The registration problem becomes more challenging, with the addition of random noise to the reference point set. In addition, the head of the fish in the reference point set and the tail of the one in the template point set are removed. The figure below shows the results of this experiment. Our method is robust against both missing points and corrupted data. CPD performs well against noise but it is affected by the missing data points on the template. While around the head of the fish it performs very well, its approximation on the tail is far off from the reference point set. RPM is affected by both the missing points and the noise. Both, the head of the template fish is bent inwards and the tails of the two point sets are not aligned with each other.


Affine transformation

In this case, both affine and non-rigid transformations are applied to the reference point set to test the algorithms capability to approximate both the global and local transformations. All three algorithms perform fairly well with various degrees of performance depending on the difficulty of the rotation. The figure below shows an example of rotation of 35^{\circ} and some translation along with the non-rigid transformation. In this case, all three algorithms perform well, but the mapping is not as accurate as that of experiment 1. When the rotation angle is above 60^{\circ}, all three algorithms perform poorly. A simple way to overcome this problem would be to have multiple initial orientations for the template point set. We designed a more specific update algorithm where the affine transformation matrix, A, was assumed to be rotation + translation. In this case, rather than solving for each element of the transformation matrix, we solved for the rotation angle, \theta. Setting this constraint on the elements of the transformation matrix allowed for a faster and more accurate convergence up to \pm85^{\circ}. Higher angles would result in a flip of the template.



Analytical Results

To provide analytical results on the robustness of the method to the degree of non-rigid warping and noise in the data, we compare it against the best up-to-date method, the coherent point drift. The figure to the left shows a comparison of the two methods on various degrees of non-rigid warping. The average error rate and its standard deviation are shown for various degrees of warping. Our method performs very well and the results are very close to the CPD, with some improvement in some cases. In the figure to the right, we compare the two methods on different levels of noise. The warping degree was kept at 0.06 (referring to the results mentioned above), and the noise power was increased from 0.02 to 0.10. The results show that our method performs better than the CPD on cases of high noise.


Analysis on 3D bunny data

The extension of the algorithm to 3D is straightforward. The figure below (left) shows two objects: bun000 and bun045 borrowed from the Stanford bunny dataset. The algorithm produces a visually correct registration as shown on the figure (right).

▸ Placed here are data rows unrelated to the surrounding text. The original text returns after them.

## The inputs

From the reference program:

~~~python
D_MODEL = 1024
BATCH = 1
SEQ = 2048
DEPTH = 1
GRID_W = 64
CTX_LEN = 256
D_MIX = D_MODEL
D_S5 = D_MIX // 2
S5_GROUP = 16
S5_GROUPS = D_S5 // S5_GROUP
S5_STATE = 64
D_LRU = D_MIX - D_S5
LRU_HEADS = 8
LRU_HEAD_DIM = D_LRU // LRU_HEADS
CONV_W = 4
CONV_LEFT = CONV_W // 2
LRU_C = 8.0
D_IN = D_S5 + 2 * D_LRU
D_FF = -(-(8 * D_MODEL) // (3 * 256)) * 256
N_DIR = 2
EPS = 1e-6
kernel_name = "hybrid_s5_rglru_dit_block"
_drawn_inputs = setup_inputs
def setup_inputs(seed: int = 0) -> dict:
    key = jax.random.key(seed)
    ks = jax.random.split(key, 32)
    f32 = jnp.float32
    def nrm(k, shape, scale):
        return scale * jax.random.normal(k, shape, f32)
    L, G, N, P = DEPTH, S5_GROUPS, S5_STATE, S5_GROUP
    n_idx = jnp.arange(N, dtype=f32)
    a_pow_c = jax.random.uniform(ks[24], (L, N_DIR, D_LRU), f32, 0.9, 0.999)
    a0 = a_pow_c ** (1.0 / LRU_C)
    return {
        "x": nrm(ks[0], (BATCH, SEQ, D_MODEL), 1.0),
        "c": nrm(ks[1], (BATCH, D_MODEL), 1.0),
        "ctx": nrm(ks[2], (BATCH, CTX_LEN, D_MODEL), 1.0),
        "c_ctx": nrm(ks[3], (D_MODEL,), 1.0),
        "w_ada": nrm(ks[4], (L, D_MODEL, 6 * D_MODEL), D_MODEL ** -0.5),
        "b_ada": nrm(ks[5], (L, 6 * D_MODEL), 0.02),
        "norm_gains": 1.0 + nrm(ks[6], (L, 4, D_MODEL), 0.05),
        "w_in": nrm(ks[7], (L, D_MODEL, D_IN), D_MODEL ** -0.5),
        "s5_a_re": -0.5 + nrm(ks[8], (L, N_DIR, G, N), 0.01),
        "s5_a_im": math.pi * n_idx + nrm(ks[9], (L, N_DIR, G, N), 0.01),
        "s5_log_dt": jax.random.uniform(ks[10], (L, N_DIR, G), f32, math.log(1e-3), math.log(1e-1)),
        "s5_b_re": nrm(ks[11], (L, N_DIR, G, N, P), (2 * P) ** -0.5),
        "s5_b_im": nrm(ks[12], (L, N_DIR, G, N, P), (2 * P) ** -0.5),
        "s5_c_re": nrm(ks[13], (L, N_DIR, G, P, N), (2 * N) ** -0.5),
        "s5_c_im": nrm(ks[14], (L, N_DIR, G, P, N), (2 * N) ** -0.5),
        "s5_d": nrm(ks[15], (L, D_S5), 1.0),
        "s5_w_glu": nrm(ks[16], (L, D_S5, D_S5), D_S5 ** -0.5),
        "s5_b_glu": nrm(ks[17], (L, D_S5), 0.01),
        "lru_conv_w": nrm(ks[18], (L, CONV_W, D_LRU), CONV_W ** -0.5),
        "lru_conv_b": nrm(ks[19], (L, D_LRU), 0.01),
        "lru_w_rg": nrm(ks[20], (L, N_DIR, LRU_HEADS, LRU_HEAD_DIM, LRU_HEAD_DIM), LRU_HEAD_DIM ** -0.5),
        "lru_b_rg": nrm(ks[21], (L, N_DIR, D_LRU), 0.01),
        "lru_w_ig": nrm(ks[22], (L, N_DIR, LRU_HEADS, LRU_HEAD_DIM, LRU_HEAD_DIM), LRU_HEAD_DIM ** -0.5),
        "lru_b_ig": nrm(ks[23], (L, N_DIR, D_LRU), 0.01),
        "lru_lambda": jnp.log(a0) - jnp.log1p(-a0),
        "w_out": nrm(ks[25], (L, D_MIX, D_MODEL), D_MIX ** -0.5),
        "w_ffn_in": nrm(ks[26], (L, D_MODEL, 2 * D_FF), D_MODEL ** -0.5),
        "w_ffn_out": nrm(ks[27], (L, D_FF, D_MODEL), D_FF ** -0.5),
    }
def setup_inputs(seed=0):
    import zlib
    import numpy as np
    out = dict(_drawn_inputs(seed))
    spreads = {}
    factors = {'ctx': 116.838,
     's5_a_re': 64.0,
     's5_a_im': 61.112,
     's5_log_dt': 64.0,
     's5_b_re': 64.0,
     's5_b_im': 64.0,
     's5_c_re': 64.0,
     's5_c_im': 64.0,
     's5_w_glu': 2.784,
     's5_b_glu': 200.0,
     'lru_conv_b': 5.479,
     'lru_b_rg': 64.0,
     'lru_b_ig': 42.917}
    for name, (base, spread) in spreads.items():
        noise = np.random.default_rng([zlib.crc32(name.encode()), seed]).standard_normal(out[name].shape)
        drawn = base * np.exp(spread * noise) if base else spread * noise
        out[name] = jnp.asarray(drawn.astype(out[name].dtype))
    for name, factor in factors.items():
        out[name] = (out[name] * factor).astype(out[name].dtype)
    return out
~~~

Similar to the 2D case, the algorithm performs well for rotations up to 60^{\circ} in each axis, where the error is zero. The combination of rotations on multiple axes becomes difficult to identify a limitation boundary as the combination of different angles will have different effects depending on the structure of the object and also the order in which the rotations are taken. In the figure below, the performance results for rotations on all three axes for the bunny are shown with the rotation order: rotX*rotY*rotZ. To account for higher rotation angles, we need to place this requirement on the affine transformation matrix by constraining its elements to be prone to rotation behavior first and then scaling so that the system does not get stuck into a local minimum.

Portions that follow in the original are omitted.